### Aim of the exercise
Return the records exactly, keeping every line as it is.

======== Available records

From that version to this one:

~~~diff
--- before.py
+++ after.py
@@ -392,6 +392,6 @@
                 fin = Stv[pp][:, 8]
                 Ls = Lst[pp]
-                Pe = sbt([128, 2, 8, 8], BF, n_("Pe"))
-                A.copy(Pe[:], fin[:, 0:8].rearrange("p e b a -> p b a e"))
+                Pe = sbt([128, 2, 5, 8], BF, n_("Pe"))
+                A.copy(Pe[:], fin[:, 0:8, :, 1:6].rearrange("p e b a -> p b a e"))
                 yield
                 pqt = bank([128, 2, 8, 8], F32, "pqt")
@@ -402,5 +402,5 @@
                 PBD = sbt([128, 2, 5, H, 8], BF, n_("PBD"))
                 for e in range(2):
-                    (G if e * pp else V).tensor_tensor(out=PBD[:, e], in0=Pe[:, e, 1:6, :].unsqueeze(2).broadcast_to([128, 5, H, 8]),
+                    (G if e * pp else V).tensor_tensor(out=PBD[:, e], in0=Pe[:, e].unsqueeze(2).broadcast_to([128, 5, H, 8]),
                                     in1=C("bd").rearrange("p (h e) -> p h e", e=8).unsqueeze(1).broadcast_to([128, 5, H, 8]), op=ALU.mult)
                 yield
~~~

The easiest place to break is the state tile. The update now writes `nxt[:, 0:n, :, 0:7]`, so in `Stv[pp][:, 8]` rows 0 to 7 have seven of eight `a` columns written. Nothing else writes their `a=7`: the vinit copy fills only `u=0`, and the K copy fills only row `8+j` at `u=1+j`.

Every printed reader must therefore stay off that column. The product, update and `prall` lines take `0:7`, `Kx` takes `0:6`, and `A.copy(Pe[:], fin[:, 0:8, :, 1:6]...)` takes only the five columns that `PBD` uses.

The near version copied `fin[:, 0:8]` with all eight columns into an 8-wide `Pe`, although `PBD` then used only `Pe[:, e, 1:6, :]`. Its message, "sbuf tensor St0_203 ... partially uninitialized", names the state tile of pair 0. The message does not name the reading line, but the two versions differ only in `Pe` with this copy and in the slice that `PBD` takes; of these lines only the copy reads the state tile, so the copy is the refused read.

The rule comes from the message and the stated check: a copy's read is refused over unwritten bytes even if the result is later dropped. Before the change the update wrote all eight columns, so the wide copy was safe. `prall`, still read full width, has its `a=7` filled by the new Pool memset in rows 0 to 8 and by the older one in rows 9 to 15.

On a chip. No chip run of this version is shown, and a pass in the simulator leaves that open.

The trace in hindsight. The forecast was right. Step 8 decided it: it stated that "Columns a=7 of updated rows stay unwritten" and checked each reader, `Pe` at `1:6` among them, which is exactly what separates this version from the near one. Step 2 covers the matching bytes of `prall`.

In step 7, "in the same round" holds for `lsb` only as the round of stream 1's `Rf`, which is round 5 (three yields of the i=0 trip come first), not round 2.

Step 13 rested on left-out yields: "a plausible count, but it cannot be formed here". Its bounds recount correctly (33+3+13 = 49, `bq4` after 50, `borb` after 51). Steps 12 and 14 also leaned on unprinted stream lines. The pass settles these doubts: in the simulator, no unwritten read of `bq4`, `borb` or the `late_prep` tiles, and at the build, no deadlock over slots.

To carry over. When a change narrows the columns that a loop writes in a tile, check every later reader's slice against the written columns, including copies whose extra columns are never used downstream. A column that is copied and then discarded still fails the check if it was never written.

================

### Problem solution
From that version to this one:

~~~diff
--- before.py
+++ after.py
@@ -392,6 +392,6 @@
                 fin = Stv[pp][:, 8]
                 Ls = Lst[pp]
-                Pe = sbt([128, 2, 8, 8], BF, n_("Pe"))
-                A.copy(Pe[:], fin[:, 0:8].rearrange("p e b a -> p b a e"))
+                Pe = sbt([128, 2, 5, 8], BF, n_("Pe"))
+                A.copy(Pe[:], fin[:, 0:8, :, 1:6].rearrange("p e b a -> p b a e"))
                 yield
                 pqt = bank([128, 2, 8, 8], F32, "pqt")
@@ -402,5 +402,5 @@
                 PBD = sbt([128, 2, 5, H, 8], BF, n_("PBD"))
                 for e in range(2):
-                    (G if e * pp else V).tensor_tensor(out=PBD[:, e], in0=Pe[:, e, 1:6, :].unsqueeze(2).broadcast_to([128, 5, H, 8]),
+                    (G if e * pp else V).tensor_tensor(out=PBD[:, e], in0=Pe[:, e].unsqueeze(2).broadcast_to([128, 5, H, 8]),
                                     in1=C("bd").rearrange("p (h e) -> p h e", e=8).unsqueeze(1).broadcast_to([128, 5, H, 8]), op=ALU.mult)
                 yield
~~~

The easiest place to break is the state tile. The update now writes `nxt[:, 0:n, :, 0:7]`, so in `Stv[pp][:, 8]` rows 0 to 7 have seven of eight `a` columns written. Nothing else writes their `a=7`: the vinit copy fills only `u=0`, and the K copy fills only row `8+j` at `u=1+j`.

Every printed reader must therefore stay off that column. The product, update and `prall` lines take `0:7`, `Kx` takes `0:6`, and `A.copy(Pe[:], fin[:, 0:8, :, 1:6]...)` takes only the five columns that `PBD` uses.

The near version copied `fin[:, 0:8]` with all eight columns into an 8-wide `Pe`, although `PBD` then used only `Pe[:, e, 1:6, :]`. Its message, "sbuf tensor St0_203 ... partially uninitialized", names the state tile of pair 0. The message does not name the reading line, but the two versions differ only in `Pe` with this copy and in the slice that `PBD` takes; of these lines only the copy reads the state tile, so the copy is the refused read.

The rule comes from the message and the stated check: a copy's read is refused over unwritten bytes even if the result is later dropped. Before the change the update wrote all eight columns, so the wide copy was safe. `prall`, still read full width, has its `a=7` filled by the new Pool memset in rows 0 to 8 and by the older one in rows 9 to 15.

On a chip. No chip run of this version is shown, and a pass in the simulator leaves that open.

The trace in hindsight. The forecast was right. Step 8 decided it: it stated that "Columns a=7 of updated rows stay unwritten" and checked each reader, `Pe` at `1:6` among them, which is exactly what separates this version from the near one. Step 2 covers the matching bytes of `prall`.

In step 7, "in the same round" holds for `lsb` only as the round of stream 1's `Rf`, which is round 5 (three yields of the i=0 trip come first), not round 2.

Step 13 rested on left-out yields: "a plausible count, but it cannot be formed here". Its bounds recount correctly (33+3+13 = 49, `bq4` after 50, `borb` after 51). Steps 12 and 14 also leaned on unprinted stream lines. The pass settles these doubts: in the simulator, no unwritten read of `bq4`, `borb` or the `late_prep` tiles, and at the build, no deadlock over slots.

To carry over. When a change narrows the columns that a loop writes in a tile, check every later reader's slice against the written columns, including copies whose extra columns are never used downstream. A column that is copied and then discarded still fails the check if it was never written.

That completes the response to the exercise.